18.12.08

Apego aos ímpios

Apaixonei-me por um animal. Nada feito leão e tem na pele fios de ouro.

10.12.08

Há 60. dirEitos humAnos

Celebrem todos os povos
a desunião
os humanos sem direitos

a morte da matança
a raça sem pele, sem cor.

Celebrem todos. A morte das vítimas, crises fictícias.
Cantemos louvores à destruição.

Maquinação.
Uniformes.

Rotina sem flores.

Não há enterros.
Vivemos mortos todos os dias.
Nossos hálitos cheiram a desistência e nossa esperança apodreceu.

A calmaria vem do canto fúnebre.
Os pássaros compõem para o fim.

Há grave.
Há enfermos.
Sepultamento de nós mesmos.
Nasce o sol em nós?

9.12.08

A menina e o poeta

- Ô seu poeta?!
- Pois não, minha cara.
- Onde está sua poesia?
- Guardada no coração.
- Ô seu poeta!
- Diga lá.
- Não sabe que poesia se come, se bebe, se canta, se dá?
- Que se canta eu sei sim. Mas que se come, nunca comi. Quando se bebe, pode engasgar e quem muito dá, fica sem.
- Então tá...
- Por que está aborrecida, menina?
- Porque queria sua poesia.
- Mas não vê que não posso lhe dar o que me envivece?
- Não vejo não, seu poeta. Envivece? Que vem a ser isso?
- Pobre menina. Envivecer é dar vida e ficar dando vida.
- Não pode ser avivar?
- Pode não.
- E porque não?
- Porque sou poeta.
- Ah...poeta só sente com a palavra certa.
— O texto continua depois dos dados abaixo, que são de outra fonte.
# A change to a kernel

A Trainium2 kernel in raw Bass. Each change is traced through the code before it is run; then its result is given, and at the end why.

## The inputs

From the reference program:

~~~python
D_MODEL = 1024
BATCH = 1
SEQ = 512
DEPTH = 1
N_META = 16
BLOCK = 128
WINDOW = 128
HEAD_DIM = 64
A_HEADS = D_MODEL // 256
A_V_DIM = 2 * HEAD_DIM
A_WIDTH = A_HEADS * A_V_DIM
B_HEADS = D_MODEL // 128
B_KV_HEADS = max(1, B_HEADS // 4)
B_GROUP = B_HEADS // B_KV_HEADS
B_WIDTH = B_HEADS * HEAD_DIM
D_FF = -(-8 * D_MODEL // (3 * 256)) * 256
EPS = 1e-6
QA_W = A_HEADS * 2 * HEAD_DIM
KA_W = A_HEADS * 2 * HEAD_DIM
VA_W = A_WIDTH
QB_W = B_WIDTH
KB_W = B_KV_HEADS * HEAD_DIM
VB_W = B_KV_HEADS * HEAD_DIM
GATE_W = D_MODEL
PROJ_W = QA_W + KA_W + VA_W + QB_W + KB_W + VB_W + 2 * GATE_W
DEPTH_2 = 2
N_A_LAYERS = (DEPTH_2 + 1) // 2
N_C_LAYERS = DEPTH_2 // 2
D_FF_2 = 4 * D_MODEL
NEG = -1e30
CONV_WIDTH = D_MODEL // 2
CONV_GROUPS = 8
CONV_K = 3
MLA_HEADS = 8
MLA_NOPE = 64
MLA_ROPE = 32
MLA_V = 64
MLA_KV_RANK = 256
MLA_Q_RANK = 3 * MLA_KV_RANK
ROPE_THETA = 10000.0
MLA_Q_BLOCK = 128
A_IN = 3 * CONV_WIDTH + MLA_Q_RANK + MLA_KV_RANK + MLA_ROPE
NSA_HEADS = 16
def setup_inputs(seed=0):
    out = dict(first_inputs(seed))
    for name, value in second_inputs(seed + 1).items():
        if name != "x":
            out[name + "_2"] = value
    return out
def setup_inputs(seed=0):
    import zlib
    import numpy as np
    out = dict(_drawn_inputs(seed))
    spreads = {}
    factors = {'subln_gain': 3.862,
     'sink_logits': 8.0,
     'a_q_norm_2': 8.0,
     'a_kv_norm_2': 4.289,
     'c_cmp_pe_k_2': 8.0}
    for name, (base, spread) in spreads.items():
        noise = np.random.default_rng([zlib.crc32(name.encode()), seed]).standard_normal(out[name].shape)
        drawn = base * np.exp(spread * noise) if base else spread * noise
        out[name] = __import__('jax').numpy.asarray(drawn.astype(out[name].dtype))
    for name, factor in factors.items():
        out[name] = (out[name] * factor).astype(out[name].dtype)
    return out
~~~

O poeta riu dessa meninice.

- Não, a gente sente cada letra e cada palavra é uma sensação.
- Deve ser bom ser poeta - disse a menina pensativa.
- Não é.
- Mas eu teimo que é.
- Pois teime, então - disse o homem impassível.

A menina mergulhou nela mesma.

- Menina.
Silêncio.
- Menina!
Lonjura.
- Por Deus menina, refique comigo.
- Refique?! Palavra gozada. O que queria comigo?
- Ouvi-la - disse o poeta cabisbaixo.
- Me ouvir para quê, se em você se encerram as melhores palavras?
- Não sei, talvez quisesse ouvir suas bobagens - disse em tom de pilhéria.
A menina se ofendeu e se trancou em si mesma.
Foi embora.

O poeta virou açougueiro. A menina foi comprar carne.
- O que faz aqui? - interpelou a menina.
- Derramo sangue e despedaço corpos.
- Gosta do que faz?
- É a mesma coisa que escrever, troquei a pena pela faca.
- São iguais- afirmou contundente.
- O quê?
- Faca e pena.
- Você é "poeta", menina?
- Não, sou quem lê. Sou quem entende, sou quem sente os sentidos.
- Menina, amo suas tolices.
- Poeta, odeio sua sabedoria.
- Por que diz isso, se lhe quero tão bem?
- É que na sua infinita beleza nunca me fez bela. E com todas as suas rimas nunca me fez poema.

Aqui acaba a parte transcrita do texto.